I think only true friends could come up with such an idea.
I called her up one rainy morning and said, “Here’s the first one. Are you ready?” She was.
Here it is, I said.
Then the pig said, I’m not that kind of a pig.
You may or may not find this funny. But we did. There were a hundred unspoken scenarios surrounding that line.
I told Deborah about Kurt Vonnegut Jr. who opined he couldn’t remember the body of a joke that ended: “Hold onto your hat, we could end up miles from here!”
Skipping the tedium of the joke in favor of the punch line was, we decided, one definition of friendship. It was a bit like not telling someone your long, inchoate, Parcheesi board dream first thing in the morning, a dream only you can be interested in.
The other kindness inherent to this game is when you lay a stinker down your friend can get over it quickly:
To be frank, I’d have to change my name.
It was a dark season and the punch lines were a way to laugh fast and move on.

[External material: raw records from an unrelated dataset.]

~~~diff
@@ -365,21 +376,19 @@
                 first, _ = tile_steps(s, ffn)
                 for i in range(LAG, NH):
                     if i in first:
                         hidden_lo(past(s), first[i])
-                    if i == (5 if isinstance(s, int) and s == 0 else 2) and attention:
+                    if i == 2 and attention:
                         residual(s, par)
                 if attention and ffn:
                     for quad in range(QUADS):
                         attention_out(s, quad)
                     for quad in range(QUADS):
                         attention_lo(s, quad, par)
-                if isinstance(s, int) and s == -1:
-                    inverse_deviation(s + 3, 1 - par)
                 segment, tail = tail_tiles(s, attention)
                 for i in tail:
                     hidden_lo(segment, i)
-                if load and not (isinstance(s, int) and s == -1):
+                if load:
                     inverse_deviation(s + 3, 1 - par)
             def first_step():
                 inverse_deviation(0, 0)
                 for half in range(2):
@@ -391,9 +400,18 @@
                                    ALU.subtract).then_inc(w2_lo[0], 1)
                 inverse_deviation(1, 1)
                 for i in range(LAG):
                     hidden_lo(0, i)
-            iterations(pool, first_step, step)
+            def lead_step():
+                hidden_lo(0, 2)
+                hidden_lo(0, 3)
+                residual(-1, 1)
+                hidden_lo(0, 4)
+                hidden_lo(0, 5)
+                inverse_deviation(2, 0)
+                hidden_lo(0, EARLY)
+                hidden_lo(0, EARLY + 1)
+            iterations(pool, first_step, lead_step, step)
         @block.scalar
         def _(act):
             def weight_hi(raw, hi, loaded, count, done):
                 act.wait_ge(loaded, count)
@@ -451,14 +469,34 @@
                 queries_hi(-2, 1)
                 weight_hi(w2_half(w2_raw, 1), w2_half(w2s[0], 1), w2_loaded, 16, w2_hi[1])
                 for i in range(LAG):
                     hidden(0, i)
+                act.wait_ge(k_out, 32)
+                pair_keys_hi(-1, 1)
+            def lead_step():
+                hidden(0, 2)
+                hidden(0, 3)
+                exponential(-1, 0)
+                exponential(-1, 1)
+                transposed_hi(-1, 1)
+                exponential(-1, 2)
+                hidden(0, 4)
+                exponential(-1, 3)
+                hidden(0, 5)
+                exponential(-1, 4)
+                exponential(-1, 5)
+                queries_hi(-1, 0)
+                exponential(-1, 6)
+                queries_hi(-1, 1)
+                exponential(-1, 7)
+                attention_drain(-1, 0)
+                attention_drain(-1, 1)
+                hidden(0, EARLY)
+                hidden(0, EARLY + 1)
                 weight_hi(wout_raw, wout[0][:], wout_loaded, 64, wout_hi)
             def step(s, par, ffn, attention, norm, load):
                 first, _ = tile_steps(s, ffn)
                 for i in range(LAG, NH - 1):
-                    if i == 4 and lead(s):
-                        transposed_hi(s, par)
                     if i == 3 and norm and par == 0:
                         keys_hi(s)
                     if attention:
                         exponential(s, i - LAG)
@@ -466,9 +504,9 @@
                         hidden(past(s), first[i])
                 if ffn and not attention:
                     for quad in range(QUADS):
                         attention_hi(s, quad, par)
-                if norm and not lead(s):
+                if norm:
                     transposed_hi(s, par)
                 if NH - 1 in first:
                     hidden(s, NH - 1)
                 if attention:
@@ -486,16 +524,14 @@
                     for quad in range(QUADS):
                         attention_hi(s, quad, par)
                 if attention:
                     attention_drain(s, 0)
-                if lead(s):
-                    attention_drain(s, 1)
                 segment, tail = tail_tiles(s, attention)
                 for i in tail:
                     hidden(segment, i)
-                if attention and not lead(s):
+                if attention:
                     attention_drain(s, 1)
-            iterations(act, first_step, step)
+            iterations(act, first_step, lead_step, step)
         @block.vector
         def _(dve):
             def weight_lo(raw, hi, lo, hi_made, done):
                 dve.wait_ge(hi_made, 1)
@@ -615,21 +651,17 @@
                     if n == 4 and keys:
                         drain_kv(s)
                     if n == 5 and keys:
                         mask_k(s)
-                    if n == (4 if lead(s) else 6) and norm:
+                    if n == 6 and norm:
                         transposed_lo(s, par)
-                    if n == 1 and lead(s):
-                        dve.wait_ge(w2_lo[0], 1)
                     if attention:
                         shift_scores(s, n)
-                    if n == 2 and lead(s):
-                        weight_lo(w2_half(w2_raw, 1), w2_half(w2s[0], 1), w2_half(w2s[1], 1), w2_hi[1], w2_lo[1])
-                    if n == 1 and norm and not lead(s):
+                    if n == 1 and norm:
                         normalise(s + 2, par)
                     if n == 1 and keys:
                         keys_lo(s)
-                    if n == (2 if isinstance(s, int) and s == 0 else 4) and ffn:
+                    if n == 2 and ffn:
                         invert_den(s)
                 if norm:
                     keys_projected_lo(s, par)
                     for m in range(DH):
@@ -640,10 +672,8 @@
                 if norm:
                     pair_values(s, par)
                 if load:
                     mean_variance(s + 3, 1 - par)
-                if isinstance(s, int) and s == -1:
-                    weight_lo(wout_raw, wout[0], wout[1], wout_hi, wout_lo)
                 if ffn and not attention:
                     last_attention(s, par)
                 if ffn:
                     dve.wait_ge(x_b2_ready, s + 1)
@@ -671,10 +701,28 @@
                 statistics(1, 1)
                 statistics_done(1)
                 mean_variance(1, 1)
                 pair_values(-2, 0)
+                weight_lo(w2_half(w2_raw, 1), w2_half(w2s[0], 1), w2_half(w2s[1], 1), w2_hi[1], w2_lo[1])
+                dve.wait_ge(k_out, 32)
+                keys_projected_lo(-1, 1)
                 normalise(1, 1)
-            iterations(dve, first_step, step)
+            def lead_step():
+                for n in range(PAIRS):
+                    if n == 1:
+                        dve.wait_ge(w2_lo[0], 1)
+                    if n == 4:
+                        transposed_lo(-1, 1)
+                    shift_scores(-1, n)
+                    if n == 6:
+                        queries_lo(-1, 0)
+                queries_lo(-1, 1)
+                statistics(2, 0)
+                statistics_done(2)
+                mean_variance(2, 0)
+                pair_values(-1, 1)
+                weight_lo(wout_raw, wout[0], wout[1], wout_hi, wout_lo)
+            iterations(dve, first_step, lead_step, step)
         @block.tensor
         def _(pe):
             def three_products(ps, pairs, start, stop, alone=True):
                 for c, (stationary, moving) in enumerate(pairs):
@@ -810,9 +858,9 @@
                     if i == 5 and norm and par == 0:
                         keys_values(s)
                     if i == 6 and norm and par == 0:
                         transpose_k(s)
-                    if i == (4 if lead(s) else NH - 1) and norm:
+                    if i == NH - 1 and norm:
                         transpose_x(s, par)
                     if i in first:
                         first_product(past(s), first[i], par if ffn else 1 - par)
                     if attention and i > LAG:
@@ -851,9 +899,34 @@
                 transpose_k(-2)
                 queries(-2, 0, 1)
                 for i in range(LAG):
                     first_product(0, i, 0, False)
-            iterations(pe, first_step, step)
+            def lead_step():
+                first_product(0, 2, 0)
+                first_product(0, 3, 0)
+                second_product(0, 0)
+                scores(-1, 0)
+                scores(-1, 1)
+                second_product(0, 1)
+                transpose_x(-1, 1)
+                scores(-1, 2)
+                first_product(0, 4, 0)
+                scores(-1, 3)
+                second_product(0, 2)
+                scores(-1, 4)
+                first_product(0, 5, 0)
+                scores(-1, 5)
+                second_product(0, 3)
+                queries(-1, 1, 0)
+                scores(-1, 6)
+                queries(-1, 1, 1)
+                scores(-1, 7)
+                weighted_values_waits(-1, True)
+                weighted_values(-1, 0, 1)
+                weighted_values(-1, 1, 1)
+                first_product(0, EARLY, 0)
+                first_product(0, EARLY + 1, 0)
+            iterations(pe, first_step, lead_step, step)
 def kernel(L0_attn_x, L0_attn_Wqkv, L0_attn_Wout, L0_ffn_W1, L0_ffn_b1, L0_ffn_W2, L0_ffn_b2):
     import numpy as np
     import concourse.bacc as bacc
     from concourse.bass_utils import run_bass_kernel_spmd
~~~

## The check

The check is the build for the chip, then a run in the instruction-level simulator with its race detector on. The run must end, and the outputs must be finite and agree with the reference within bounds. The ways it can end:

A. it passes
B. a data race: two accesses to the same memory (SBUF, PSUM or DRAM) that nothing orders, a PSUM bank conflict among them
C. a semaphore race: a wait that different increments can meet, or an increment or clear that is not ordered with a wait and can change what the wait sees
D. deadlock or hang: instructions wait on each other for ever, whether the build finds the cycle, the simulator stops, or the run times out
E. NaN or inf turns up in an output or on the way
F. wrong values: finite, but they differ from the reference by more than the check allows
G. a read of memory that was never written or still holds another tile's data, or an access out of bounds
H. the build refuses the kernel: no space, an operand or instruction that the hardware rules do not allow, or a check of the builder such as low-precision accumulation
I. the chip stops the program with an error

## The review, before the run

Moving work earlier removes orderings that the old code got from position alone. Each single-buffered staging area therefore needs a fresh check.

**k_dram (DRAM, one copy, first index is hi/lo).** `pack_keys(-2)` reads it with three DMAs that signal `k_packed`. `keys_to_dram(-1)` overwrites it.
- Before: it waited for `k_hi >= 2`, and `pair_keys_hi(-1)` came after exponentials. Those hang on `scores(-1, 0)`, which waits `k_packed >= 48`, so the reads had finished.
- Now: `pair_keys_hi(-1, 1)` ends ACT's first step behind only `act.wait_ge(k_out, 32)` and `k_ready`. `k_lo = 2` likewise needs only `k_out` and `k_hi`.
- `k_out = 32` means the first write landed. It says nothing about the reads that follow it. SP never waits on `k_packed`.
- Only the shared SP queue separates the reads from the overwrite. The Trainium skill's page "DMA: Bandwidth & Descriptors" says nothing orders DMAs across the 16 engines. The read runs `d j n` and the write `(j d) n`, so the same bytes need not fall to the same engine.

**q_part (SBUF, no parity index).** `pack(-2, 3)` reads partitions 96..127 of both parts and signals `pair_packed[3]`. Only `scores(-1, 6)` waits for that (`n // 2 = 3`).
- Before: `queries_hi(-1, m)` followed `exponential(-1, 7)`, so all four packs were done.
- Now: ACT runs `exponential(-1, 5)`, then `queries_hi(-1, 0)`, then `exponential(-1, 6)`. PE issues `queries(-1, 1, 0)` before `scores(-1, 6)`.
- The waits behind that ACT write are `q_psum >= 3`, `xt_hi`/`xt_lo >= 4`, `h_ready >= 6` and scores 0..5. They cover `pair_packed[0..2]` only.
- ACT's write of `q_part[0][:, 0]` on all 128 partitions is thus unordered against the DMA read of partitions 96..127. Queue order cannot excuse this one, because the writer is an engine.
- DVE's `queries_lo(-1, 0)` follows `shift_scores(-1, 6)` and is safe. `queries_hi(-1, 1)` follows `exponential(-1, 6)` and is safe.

So the Tooth Fairy said: Twenty Bucks, same as in town.
Friendship isn’t always about agreement, debate, long narrations about what’s happening in our daily lives. It can be about lightening each other’s load with nothing more than a game.
Some years ago I heard the great Argentine poet Jorge Luis Borges give the keynote address at a conference devoted to Vladimir Nabokov. The event was held at Cornell University where the great Russian novelist taught for a decade. Several academic speakers gave their presentations on modernism, the Russian classics, Nabokov as cultural chameleon, and then Borges, blind, walked out on stage and talked for precisely 7 minutes.
“Games,” he said, “we need more games. Play cards by our own rules.”
When he was done there was silence. Then someone asked, “What about Nabokov?”
“Who’s he?” Borges said.
That, I thought, was a testimonial of true friendship.